Tobacco control was one of the most successful life-changing reforms of the last Labour Government. The ban on smoking in enclosed public places and other measures encouraged more than two million people to quit and thus saved thousands of lives and millions in treatment on the National Health Service.
A effort by a Tory backbencher David Nuttall to repeal the ban was soundly defeated in the House of Commons. He argued for allowing pub and club owners to determine whether smoking would be allowed on their premises. This was the position adopted by Labour in 2005. Subsequently, though, we went beyond that – to popular acclaim.
Even the Conservative-Liberal Democrat Government has announced that there will be no review of the smoking ban. Tackling second-hand smoke is now an established feature of life across Europe and is increasingly being adopted internationally.
We should go further.
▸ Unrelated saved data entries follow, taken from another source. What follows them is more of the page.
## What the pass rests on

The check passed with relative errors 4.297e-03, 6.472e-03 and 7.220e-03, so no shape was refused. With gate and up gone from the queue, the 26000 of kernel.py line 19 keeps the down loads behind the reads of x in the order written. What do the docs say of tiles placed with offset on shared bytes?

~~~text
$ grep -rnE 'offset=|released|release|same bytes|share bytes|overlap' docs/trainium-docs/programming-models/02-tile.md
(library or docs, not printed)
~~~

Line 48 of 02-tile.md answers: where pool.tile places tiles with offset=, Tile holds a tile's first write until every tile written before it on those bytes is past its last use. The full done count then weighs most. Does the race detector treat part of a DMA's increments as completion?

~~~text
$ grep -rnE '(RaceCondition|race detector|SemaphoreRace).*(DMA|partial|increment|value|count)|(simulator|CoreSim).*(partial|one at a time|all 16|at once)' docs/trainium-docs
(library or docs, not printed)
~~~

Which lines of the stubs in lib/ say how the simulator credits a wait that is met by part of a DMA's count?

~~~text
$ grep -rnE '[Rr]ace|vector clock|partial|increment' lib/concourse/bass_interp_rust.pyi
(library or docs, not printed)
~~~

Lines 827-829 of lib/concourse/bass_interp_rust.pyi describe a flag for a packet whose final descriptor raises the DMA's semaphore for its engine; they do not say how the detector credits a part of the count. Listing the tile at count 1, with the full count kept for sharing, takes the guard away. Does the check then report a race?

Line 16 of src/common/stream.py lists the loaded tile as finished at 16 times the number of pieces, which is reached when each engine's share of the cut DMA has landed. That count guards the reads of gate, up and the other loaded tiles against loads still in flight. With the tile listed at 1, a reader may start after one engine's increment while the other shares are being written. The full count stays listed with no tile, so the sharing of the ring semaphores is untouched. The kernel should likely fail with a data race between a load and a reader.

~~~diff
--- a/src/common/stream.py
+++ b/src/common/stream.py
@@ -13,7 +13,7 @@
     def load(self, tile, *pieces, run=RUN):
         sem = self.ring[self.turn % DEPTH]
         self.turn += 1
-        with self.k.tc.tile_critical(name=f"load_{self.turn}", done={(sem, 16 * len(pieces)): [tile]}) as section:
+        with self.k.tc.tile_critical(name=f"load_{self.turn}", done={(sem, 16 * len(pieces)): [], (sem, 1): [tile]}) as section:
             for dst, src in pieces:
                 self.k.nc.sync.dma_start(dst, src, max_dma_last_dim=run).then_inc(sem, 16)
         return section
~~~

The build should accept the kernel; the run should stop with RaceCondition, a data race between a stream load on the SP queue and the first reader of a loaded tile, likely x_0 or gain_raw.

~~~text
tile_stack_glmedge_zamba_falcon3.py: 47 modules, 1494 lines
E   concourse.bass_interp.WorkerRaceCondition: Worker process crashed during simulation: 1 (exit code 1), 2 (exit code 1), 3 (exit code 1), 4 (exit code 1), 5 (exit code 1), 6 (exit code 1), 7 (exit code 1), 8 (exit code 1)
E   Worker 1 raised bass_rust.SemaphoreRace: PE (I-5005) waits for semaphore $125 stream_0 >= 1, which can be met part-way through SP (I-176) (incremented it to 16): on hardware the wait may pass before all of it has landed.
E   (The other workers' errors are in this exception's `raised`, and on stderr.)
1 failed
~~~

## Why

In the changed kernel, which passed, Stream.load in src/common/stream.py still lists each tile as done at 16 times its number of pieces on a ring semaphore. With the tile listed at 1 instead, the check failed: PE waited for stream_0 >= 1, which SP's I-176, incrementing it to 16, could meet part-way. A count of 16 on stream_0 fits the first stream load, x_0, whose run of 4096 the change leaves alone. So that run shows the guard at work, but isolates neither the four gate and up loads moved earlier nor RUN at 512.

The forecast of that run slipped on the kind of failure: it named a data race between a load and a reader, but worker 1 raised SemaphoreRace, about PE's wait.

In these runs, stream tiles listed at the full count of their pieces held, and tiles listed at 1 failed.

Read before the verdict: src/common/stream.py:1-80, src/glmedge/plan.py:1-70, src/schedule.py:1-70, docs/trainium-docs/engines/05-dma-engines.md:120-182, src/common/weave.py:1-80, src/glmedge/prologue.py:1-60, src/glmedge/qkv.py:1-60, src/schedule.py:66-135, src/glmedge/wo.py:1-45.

People have the right to their vices, but they don’t have the right to inflict them on others. Many will remember the literally smoke-filled rooms at political meetings and the tobacco fog at public events.
We should now embrace a ban on smoking in cars which carry children. For many children, their first encounter with tobacco is when their parents or other adults take them out for a weekend drive or on a long car journey.
Dame Helena Shovelton of the British Lung Foundation rightly says that “Smoking just one cigarette, even with the car window open, creates a greater concentration of second-hand smoke than a whole evening’s smoking in a pub or a bar. A ban on smoking in the car with children would prevent some of the 22,000 new cases each year of asthma, caused as a direct result of passive smoking.” This measure commands widespread support. For instance, a survey of 1,000 mumsnet.com users showed 86 per cent in favour and almost the same number of smoking parents in accord.
But the current ban and any extension is only one part of the strategy to encourage people to give up smoking and reduce the cost in human lives and wasted NHS resources. The All-Party Parliamentary Group on Smoking and Health, of which I am a member, launched an inquiry to look hard and long at the effectiveness and economics of tobacco control.
We concluded that efforts to cut smoking and reduce tobacco smuggling have been highly effective, with a return on investment of nearly10 times their annual cost. Slashing these budgets will boost tobacco smuggling and mean massive losses to taxpayers.
Cutting this investment would mean net losses not gains to the Exchequer. The cost of these measures is less than £300 million a year, while the net annual revenue benefit from this investment is £1.7 billion – plus increased tax revenues resulting from a reduction in tobacco smuggling, which bring in a further £1.2 billion a year. Some are also seeking to roll back plans to stop the sale of tobacco from vending machines, as well as the prohibition on the display of tobacco. These last two measures were agreed in the last Parliament and aim to choke off the supply of young recruits to the tobacco habit.
The notion that scrapping these two measures would be a retrograde step has been endorsed by our cross-party group. The Government is being lobbied hard by tobacco control groups, on the one hand, and tobacco manufacturers and retailers, on the other. Ministers will make a decision on these measures in the forthcoming white paper on health.
Those who believe that the strategy of “denormalising” tobacco has already paid handsome dividends should keep up the pressure on the Government to maintain this vital strategy.
Smoking remains the single biggest cause of preventable premature illness and death in this country. If the Government wants to avoid storing up health problems for the future, a little investment into preventing the young in our “Big Society” from falling into the clutches of tobacco peddlers would not go amiss.
Such measures should be at the heart of the new public health service and public health strategy.